Diurnal Temperature Range
The DTR is the mathematical difference between the maximum and
minimum temperatures. It is used as an indicator of climate change since
using average temperature can hide trends over time. USHCN stations are
adjusted to account for bias that occurs within different observation times. For
each station, the data set contains three different pieces of information for the
monthly temperatures; the average, average daily maximum, and average daily
minimum. For this research, the DTR was calculated for each season utilizing
a code created in FORTRAN which performed the following steps:

Converted temperatures to degrees Celsius

Calculated an average of the seasonal maximum, average, and minimum
temperatures

Calculated the DTR (seasonal average minimum subtracted from the
seasonal average maximum)
Page | 23

Performed a standard linear regression on the DTR values, and seasonal
maximum, average and minimum through time to determine the trend
slopes

Utilized the time period from 1980 – present to determine if climate
trends are increasing or decreasing over a more recent time period.
After the trend slopes were calculated, they were compiled and analyzed within
a Geographic Information Systems (GIS) and Excel for graphic representations
across the basin and comparisons within seasons respectively.
Precipitation
USHCN stations contain raw precipitation data, and FILNET precipitation
data. FILNET precipitation utilizes a procedure that is similar to the SHAP
adjustment in order to fill in missing pieces within the original data based on a
network of surrounding stations. FILNET has also completed data sets for
stations that had been moved too often for SHAP to estimate adjustments
(Williams and others 2008). For the purposes of this research, the FILNET
precipitation data was used and analyzed with a FORTRAN code that
performed the following:

Converted all precipitation values from inches to centimeters

Calculated the cumulative seasonal precipitation

Calculated the cumulative precipitation for each water year (October to
September of the following year)
Page | 24

Performed a standard linear regression on the seasonal precipitation
values and the cumulative water year values through time to determine
trends

Utilized the time period from 1980 – present to determine if climate
trends are increasing or decreasing over a more recent time period.

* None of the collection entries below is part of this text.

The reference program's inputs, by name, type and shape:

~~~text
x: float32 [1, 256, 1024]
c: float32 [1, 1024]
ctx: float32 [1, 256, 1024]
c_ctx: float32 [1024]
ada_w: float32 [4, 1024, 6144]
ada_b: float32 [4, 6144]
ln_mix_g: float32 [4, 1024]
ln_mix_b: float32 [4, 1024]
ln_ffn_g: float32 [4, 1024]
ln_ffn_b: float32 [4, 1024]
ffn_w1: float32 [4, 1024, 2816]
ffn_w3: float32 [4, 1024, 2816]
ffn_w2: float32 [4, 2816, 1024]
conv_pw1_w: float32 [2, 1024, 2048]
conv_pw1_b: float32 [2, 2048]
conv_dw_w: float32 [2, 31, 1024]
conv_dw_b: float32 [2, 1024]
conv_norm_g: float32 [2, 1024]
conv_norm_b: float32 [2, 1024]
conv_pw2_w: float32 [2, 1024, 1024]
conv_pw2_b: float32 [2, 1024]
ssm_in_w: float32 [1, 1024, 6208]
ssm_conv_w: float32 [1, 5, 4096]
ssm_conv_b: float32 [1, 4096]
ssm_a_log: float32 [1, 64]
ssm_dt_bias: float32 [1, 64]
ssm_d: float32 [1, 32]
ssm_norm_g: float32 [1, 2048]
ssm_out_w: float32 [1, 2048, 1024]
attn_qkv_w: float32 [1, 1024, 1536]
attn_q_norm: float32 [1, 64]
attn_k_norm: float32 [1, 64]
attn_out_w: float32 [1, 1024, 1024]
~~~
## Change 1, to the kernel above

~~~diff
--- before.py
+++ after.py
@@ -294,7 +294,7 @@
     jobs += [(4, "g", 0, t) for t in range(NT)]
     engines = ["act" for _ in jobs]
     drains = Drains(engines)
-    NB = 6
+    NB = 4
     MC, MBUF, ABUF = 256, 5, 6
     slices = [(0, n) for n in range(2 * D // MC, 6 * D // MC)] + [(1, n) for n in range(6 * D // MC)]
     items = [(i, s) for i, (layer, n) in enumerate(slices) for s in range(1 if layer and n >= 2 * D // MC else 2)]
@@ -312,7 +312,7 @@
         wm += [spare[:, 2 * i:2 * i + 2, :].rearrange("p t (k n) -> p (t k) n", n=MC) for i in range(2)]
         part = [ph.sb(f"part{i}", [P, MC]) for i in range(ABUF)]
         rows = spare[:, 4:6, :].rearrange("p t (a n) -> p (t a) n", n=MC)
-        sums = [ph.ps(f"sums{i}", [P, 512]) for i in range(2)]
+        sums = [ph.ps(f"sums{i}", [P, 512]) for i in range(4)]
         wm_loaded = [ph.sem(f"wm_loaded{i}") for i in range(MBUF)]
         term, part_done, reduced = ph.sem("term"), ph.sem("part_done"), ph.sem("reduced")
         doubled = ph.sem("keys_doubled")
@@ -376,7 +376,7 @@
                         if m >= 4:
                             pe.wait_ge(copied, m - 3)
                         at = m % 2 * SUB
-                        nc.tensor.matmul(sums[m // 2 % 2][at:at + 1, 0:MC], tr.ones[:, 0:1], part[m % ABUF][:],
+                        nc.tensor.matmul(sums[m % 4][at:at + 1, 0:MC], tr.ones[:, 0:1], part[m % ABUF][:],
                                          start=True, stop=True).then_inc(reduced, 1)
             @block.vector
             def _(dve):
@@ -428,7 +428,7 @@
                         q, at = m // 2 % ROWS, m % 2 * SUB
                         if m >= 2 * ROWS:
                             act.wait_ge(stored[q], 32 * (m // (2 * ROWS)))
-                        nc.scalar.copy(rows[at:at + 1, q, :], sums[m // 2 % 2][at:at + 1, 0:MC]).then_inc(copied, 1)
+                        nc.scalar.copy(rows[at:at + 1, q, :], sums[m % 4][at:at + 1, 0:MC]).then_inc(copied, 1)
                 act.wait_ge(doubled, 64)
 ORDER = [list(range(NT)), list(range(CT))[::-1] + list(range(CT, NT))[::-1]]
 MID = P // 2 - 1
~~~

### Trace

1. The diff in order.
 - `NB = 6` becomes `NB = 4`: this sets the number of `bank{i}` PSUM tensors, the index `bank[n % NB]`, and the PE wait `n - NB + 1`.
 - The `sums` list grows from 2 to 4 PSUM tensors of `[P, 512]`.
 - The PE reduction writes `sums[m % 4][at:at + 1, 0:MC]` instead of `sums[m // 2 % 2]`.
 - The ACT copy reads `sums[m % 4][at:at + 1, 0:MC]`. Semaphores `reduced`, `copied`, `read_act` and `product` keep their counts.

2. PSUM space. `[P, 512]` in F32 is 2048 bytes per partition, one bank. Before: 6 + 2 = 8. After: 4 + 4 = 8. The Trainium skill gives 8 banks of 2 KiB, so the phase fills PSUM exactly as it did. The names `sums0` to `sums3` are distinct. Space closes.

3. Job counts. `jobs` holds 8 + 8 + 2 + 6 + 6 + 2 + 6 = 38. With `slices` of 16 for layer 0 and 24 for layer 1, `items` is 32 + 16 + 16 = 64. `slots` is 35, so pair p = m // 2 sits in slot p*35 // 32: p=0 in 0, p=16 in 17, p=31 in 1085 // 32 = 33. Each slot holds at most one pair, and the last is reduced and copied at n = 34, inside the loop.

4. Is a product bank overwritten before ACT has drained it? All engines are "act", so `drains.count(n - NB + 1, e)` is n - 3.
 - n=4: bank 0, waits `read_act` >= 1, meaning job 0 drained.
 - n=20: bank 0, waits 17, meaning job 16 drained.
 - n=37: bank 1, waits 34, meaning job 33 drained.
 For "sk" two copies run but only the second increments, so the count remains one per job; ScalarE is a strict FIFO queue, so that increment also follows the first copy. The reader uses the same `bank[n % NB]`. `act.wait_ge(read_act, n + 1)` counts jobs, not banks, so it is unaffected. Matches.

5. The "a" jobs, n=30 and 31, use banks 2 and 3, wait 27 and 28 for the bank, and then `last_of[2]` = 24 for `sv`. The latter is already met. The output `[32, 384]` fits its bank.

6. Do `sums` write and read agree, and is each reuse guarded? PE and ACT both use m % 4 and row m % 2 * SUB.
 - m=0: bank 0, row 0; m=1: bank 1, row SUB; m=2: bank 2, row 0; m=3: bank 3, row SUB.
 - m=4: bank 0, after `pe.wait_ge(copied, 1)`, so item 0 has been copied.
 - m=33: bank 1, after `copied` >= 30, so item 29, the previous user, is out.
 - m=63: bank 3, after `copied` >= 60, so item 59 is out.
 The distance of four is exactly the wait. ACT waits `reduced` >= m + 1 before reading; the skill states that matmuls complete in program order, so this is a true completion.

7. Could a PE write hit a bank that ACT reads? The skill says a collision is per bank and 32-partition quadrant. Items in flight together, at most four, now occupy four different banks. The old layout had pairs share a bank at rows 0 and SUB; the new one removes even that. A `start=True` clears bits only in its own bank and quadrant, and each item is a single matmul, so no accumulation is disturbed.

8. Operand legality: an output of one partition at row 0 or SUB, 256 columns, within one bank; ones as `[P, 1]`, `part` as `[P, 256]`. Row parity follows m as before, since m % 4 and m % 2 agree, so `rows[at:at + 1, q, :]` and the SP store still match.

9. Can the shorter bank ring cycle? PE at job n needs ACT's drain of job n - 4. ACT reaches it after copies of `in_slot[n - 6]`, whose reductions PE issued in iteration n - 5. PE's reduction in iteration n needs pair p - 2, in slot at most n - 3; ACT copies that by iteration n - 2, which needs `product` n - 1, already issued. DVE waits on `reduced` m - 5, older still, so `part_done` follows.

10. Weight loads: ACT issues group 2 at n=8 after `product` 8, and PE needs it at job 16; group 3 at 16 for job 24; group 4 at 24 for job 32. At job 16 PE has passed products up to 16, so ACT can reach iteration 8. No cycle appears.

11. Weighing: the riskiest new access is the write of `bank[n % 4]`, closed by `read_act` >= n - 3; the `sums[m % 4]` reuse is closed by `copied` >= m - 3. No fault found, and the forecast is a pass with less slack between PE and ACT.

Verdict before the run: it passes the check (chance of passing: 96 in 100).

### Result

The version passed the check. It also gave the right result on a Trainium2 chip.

It is important to use water years for there to be an easy comparison to water
budgets. After the trend slopes were calculated, they were compiled and
utilized with a GIS and Excel for graphic representations across the basin and
comparisons within seasons respectively.
Streamflow
Hydrologic data were collected from the Susquehanna River Basin
Commission, SRBC. These data have been run through SRBC’s OASIS model,
and are considered naturalized. Naturalized streamflow is a hypothetical view
of what the discharge at specific locations would be if no interferences were in
the way. Interferences include dams, levees, and stream channelization.
Gages were chosen to be within close proximity of the outlet of each sub –
basin, as well as three stations within the basin that correspond to USHCN
data stations. Figure 4 shows the locations of the resulting stations. After
gathering monthly discharge information from these eleven stations, the data
were analyzed based on the following FORTRAN code:

Converted discharge values from cubic feet per second to cubic meters
per day.
Page | 25

Divided streamflow by the drainage area to account for compounding
discharge values. Also gave values that are comparable throughout the
basin.

Calculated annual discharge trends (based on water year)

Calculated average seasonal trends (based on the monthly values)

Performed a standard linear regression on the seasonal discharge values
and the water year discharge values through time to determine trends
Again, it is important to use water years for easy comparison. After the trend
slopes were calculated, they were compiled and utilized within a GIS.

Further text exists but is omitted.